OKした理由は、日本にいる間、どう過ごすか全くノープランだったし、日本のいろいろな場所を周れるのは楽しそうだから。それに、拓也は悪い人じゃなさそうだったから。
車で新宿を出発した翌日、私たちは大阪にいた。車の中でも、食事中も、ずっと拓也と一緒に過ごして、とにかく思った以上に楽しかった。初めて「たくちゃん」と呼んだとき、顔を真っ赤にしてそっぽを向いた姿は、なんだか愛くるしかった。
拓也は、どうやら私のことが好きみたいだ。でも私は来月、また海外に行く。それを察してか、彼がもどかしさを隠しているようだった。
「たくちゃんてさ、私のこと好きでしょ」。
大阪で泊まったゲストハウスのドミトリーの部屋で、私は唐突に言った。
「はい……。
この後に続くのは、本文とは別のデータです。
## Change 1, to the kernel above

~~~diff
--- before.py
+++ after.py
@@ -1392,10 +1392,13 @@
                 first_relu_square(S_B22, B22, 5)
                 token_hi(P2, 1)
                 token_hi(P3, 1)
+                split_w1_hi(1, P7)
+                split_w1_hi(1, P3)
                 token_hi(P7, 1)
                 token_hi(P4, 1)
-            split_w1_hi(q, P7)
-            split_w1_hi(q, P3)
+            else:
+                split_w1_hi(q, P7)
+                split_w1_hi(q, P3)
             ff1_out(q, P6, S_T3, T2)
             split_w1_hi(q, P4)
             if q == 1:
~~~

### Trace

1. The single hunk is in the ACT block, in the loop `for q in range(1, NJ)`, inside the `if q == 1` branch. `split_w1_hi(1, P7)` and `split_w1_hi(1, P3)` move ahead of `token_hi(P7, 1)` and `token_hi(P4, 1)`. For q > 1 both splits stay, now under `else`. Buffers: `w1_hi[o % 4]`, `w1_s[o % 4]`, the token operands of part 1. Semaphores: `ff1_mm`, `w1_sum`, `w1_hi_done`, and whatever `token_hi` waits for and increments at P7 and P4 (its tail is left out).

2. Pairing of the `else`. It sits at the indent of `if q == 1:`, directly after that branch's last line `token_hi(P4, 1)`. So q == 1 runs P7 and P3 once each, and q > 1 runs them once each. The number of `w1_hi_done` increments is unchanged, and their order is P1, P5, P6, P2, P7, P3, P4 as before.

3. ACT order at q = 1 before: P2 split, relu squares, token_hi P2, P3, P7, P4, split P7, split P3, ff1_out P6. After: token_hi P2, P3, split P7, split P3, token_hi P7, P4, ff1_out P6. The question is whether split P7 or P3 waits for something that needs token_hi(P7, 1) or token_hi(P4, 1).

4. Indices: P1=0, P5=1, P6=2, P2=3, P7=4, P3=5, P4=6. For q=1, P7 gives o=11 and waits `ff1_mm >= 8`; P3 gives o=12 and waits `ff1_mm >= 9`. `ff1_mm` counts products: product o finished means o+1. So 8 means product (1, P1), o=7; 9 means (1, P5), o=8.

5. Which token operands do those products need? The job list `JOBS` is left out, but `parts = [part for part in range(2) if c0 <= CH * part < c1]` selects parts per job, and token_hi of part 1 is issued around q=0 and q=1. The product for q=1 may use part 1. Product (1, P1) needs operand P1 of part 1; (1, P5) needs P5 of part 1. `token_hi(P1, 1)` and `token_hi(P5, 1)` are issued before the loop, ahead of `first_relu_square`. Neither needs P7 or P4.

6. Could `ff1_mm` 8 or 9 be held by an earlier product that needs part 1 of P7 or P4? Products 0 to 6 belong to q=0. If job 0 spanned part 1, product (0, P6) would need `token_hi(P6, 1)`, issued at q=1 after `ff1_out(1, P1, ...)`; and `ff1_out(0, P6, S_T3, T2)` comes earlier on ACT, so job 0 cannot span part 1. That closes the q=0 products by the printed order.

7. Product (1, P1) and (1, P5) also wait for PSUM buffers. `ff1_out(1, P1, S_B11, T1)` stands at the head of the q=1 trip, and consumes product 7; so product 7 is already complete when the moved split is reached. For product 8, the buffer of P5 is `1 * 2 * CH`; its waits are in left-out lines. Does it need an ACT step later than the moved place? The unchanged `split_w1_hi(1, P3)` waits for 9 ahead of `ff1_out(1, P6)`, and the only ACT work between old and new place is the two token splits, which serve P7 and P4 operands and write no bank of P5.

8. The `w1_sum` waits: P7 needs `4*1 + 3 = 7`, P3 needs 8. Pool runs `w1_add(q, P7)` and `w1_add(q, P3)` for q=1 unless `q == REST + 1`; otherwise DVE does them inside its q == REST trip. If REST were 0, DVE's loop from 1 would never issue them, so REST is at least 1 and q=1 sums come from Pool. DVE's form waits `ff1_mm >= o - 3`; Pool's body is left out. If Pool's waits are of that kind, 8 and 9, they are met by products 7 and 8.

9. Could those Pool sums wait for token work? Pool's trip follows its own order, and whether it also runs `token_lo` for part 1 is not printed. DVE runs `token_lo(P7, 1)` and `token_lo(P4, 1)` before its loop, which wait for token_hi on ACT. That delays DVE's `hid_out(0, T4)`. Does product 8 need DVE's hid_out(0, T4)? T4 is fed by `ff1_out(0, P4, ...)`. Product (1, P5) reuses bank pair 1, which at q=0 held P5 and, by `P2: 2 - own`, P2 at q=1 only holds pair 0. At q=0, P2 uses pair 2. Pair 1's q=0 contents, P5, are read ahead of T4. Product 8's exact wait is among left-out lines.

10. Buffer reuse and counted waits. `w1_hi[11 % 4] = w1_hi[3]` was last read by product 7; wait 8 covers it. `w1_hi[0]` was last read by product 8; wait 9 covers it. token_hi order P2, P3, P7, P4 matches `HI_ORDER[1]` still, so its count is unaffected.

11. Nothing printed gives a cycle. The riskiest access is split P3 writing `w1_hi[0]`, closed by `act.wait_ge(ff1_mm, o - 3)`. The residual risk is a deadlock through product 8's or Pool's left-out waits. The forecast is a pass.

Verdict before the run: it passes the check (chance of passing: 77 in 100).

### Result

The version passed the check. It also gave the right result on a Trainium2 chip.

恋愛感情があります」という真面目すぎる彼の回答に、愛おしさを感じてしまった。
翌日、USJで初めて手をつないだ。その日、拓也が「付き合いたいです。」と言った。
恋人同士になった私たちは、そのまま四国、関西、東海を車旅。
そして翌月にはプロポーズ。これを、人生最後の恋愛にしたい。私はそう思った。
香港行きの飛行機は払い戻しできなかったけど、乗らないことに決めた。
これが私たちの、バンライフと恋愛のはじまり。どれだけお互いを愛せるか、も大切だけど、どれだけ同じ夢を持っているかが、私が結婚するにおいて大切にしたかったこと。同じ好きなこと、価値観、夢。それを重ねられる場所が、たまたまTwitterだっただけなのだ。